RNA-basierte antivirale Immunität in einem pflanzlichen in vitro-System

First observed in plants, suppression of viral infections by small RNAs is yet established as an ancient immune response that is mechanistically related to RNA interference (RNAi). The immune response initiates with the recognition of viral double-stranded and/or structured RNA by DICER-LIKE (DCL) RNAse III enzymes that generate 21–25 nucleotide (nt) RNA fragments. Some of these small interfering RNAs (siRNAs) direct specific silencing of the homologous viral genomic and/or messenger RNAs by RNaseH-like Argonaute protein(s). The Argonaute proteins are believed to be components of yet incompletely characterized effector complexes, such as RNA-induced silencing complexes (RISC). In Arabidopsis Thaliana, four DCLs and ten Argonaute proteins are reported. So far, it was shown that DCL2 and DCL4 that generate 22 nt and 21 nt siRNAs act redundantly, and either was found sufficient to initiate small RNA-directed immunity against various positive-strand RNA viruses. Concerning the Argonaute proteins, controversial data exist on the role of Ago1 mediating antiviral activity. Ago2 and Ago5 bind viral siRNAs but their role in viral immunity is tentative.

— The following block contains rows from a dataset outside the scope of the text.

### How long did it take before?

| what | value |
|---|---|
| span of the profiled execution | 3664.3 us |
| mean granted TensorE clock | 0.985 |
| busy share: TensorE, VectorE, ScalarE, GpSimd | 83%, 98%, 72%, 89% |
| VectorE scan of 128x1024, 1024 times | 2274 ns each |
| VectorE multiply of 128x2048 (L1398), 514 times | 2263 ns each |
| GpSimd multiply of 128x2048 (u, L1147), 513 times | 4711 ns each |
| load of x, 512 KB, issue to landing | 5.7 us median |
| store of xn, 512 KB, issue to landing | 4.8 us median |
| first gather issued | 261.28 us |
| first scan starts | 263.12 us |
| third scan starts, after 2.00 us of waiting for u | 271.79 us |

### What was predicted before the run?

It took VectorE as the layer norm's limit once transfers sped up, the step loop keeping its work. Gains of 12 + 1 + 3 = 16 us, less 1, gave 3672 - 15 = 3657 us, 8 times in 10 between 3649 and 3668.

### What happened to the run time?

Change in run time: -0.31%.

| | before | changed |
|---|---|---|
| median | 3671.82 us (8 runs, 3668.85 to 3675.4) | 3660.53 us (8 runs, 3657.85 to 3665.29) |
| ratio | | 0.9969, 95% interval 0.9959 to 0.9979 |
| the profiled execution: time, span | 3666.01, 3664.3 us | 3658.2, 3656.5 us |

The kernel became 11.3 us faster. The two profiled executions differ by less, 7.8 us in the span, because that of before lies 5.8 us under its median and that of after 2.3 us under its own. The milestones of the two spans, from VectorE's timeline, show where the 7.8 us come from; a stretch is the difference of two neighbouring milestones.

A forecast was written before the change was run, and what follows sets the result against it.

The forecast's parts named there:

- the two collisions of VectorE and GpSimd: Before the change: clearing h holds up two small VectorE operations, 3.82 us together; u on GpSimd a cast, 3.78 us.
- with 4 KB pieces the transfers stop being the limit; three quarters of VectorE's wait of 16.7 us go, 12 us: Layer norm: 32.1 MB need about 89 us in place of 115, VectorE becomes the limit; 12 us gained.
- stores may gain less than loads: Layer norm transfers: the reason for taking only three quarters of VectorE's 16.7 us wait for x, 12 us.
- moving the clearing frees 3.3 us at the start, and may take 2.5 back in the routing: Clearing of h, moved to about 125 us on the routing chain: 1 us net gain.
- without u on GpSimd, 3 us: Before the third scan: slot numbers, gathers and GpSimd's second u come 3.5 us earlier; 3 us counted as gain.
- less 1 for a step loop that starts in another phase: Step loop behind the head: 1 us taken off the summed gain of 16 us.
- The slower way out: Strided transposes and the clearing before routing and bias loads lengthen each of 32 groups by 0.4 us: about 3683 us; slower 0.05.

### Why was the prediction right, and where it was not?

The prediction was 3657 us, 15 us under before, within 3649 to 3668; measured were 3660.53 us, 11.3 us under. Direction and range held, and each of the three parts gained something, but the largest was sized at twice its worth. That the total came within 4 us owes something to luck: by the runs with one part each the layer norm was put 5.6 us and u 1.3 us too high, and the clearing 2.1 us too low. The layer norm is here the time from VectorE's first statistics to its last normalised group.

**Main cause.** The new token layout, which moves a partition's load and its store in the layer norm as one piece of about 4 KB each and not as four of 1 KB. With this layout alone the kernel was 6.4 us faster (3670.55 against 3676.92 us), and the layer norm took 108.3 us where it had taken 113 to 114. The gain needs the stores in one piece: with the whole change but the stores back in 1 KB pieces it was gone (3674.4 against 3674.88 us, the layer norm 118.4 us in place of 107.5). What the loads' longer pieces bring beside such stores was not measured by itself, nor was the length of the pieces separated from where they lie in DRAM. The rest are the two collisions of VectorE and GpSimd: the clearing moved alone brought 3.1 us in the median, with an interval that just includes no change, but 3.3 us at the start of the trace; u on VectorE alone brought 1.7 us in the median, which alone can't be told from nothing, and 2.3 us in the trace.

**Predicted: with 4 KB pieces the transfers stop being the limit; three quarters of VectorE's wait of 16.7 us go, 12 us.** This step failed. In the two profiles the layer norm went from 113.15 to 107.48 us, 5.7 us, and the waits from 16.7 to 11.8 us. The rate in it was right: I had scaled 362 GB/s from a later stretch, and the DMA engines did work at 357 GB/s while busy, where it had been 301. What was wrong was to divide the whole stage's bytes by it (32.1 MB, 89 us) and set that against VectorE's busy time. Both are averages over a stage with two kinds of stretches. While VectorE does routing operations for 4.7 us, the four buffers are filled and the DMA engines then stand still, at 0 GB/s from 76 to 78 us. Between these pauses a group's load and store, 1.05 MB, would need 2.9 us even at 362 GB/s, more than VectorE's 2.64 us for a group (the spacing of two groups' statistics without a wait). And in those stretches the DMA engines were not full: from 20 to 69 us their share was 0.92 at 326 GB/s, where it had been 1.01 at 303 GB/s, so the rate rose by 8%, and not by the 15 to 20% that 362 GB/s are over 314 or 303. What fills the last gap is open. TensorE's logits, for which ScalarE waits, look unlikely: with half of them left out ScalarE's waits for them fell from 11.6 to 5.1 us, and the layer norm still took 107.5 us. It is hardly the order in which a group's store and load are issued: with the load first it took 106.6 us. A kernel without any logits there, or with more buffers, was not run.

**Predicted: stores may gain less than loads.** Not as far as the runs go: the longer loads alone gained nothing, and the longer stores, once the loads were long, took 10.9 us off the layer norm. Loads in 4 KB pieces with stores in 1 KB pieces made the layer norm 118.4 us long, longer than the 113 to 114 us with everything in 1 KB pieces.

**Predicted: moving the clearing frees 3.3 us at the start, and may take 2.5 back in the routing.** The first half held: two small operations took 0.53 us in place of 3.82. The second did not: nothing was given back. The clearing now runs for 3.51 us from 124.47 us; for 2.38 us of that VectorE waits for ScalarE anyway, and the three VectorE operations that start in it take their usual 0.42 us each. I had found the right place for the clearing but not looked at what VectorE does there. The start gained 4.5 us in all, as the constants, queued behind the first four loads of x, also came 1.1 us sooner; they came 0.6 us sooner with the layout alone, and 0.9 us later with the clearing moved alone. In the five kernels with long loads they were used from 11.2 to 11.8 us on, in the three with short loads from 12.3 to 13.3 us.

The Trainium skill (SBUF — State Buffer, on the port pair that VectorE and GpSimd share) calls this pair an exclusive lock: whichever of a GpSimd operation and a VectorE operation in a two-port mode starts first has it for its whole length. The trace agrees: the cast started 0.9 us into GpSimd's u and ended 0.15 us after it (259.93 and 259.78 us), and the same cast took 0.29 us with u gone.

Importantly, many plant viruses have evolved proteins that suppress at different stages of the silencing pathway. The best-characterized silencing suppressor is the p19 protein of Tombusviruses, which specifically binds 21-nt siRNAs in vitro and in vivo preventing siRNA incorporation into effector complexes such as RISC. Taking advantage of an in vitro translation/replication system of the Tombusvirus Tomato bushy stunt virus (TBSV), this project aims at performing an in depth characterization of the function of TBSV RNA generated siRNAs and of individual cellular proteins in RNA-based antiviral immunity.